Futurology ~ Titan, Japan’s lost satellite, object returns, low-power RAM, DNA thermometer, Buckminster’s dome, tea leather, Double-Helix scientist


Moon of Saturn looks increasingly earth-like — The Cassini mission is sending us better data and images all the time of just what’s happening on the surface of Saturn’s moon Titan. And it’s beginning to look awfully familiar. The latest data NASA researchers have been poring over shows new details about the strange lakes and seas that trickle across Saturn’s frigid moon, Titan. It also draws comparisons between the only other interstellar body found to have similarly liquid lakes and seas on its surface — our very own Earth.
~ I still don’t want to live there.

We finally know what happened to Japan’s lost Black Hole Satellite — After a full month spinning out of control in space, Japan’s Space Agency has finally figured out how it lost control of Hitomi, a very expensive satellite that was hunting for black holes. This also means the agency will never get it back.
~ The equivalent of its wheels fell off – the solar panels. 

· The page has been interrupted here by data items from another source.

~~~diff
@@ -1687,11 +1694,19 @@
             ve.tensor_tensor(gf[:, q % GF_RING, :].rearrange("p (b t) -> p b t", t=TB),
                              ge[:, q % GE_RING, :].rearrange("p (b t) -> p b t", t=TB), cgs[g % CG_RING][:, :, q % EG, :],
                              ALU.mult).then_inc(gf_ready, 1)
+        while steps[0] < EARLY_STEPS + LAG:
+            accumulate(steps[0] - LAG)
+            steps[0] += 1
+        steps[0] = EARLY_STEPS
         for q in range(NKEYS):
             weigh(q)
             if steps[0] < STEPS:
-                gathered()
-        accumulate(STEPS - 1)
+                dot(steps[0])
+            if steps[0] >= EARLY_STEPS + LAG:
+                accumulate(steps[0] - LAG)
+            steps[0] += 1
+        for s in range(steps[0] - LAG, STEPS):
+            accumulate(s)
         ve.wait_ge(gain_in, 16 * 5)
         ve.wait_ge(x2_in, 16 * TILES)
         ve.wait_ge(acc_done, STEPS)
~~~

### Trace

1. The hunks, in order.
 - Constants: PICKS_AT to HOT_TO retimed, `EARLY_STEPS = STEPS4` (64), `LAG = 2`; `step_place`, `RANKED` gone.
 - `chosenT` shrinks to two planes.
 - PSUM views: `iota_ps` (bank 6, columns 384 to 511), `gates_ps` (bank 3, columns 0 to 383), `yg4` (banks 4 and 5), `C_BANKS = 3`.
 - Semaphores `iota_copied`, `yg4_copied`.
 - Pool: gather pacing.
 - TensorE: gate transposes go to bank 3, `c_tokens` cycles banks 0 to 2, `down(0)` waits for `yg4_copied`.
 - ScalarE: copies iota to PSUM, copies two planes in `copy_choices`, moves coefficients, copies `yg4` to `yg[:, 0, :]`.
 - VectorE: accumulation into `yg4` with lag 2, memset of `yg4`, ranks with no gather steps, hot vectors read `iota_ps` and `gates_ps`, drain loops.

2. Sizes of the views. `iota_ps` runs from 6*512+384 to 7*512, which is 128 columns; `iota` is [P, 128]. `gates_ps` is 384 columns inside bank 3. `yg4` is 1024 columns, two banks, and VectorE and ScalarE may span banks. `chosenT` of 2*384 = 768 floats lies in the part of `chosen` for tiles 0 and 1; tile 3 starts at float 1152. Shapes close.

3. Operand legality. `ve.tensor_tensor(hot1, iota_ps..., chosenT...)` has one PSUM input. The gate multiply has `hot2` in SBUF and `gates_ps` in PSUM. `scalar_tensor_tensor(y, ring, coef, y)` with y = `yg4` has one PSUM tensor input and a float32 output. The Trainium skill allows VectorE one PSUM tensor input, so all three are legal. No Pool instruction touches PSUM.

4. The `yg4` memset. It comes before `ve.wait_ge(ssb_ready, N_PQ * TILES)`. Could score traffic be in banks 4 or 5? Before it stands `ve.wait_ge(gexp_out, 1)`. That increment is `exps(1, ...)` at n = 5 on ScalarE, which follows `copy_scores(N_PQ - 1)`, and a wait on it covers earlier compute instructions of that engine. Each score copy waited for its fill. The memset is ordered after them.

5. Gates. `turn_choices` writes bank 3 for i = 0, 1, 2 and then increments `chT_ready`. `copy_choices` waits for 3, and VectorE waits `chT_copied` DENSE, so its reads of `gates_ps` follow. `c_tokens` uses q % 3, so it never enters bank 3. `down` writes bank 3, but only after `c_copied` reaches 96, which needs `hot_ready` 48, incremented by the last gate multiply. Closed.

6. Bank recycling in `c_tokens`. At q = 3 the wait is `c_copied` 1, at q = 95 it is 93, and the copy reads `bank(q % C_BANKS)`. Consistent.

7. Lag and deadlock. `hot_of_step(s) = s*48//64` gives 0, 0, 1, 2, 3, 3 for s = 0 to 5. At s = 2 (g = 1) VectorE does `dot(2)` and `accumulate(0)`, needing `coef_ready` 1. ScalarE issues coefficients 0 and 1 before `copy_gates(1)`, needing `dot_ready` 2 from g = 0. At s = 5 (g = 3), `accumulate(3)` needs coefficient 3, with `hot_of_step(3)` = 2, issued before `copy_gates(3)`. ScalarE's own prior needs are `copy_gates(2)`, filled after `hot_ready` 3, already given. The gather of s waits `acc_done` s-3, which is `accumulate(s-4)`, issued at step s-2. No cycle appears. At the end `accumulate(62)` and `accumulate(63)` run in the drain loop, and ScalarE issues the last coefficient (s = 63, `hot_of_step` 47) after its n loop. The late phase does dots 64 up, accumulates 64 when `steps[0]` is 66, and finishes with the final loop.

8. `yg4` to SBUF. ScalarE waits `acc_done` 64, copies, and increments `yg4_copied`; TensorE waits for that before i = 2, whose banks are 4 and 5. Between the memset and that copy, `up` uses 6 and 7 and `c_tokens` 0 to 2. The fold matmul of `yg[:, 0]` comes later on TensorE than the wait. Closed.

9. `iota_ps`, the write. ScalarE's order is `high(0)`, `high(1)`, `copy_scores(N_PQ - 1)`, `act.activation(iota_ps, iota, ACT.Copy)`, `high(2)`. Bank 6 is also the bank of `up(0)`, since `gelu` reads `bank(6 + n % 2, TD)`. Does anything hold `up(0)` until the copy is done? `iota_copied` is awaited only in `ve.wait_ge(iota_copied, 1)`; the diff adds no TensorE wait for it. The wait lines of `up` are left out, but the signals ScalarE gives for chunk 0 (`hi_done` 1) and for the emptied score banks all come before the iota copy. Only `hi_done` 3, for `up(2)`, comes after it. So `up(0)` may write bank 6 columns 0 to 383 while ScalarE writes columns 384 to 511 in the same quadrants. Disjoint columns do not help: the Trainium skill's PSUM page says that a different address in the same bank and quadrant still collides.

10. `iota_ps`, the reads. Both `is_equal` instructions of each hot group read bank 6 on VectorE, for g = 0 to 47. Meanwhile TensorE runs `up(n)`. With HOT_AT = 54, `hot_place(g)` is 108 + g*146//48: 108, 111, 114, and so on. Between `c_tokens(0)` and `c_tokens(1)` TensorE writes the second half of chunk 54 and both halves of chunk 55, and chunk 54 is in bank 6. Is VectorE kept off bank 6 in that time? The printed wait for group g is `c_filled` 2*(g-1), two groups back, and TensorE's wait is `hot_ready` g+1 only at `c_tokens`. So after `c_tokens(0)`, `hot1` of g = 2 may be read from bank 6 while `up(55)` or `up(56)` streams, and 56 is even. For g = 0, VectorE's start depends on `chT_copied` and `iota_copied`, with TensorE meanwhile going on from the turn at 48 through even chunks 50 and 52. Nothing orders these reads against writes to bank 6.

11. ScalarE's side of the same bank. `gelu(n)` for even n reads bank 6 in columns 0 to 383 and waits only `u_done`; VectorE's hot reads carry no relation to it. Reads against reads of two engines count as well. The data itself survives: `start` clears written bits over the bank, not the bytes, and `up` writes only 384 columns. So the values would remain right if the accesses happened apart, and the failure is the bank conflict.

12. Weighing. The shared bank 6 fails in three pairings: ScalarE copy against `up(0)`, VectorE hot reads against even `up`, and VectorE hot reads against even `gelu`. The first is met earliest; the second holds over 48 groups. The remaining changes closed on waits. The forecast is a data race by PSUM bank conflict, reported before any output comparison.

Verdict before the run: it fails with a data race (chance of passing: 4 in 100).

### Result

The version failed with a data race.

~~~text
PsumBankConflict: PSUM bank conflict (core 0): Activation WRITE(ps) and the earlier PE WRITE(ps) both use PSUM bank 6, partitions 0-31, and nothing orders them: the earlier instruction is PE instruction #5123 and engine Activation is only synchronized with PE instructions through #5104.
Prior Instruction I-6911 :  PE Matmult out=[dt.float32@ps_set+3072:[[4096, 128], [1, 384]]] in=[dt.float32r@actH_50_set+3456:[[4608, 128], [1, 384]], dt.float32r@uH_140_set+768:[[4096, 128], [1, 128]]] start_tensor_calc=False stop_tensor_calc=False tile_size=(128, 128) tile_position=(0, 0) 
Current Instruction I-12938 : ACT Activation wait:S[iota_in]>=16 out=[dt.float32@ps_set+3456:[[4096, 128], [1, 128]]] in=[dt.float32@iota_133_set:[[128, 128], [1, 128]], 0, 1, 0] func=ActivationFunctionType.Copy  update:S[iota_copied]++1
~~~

A mysterious object from Earth’s distant past has returned — A first-of-its-kind space rock filled with pristine material from the formation of the Earth itself has returned to the inner solar system, after billions of years in the cosmic boondocks. And it could help us piece together our planet’s origin story.
~ Er, welcome home?

Super-low-power RAM — Last week, Sunnyvale, California-based Adesto Technologies announced a new addition to its memory family, an ultra-low-power version of RRAM called Moneta. Adesto says its chips consume less than 1/20th the energy of the closest competitor.
~ Perfect for in-the-field devices you need to leave around monitoring flora and fauna. 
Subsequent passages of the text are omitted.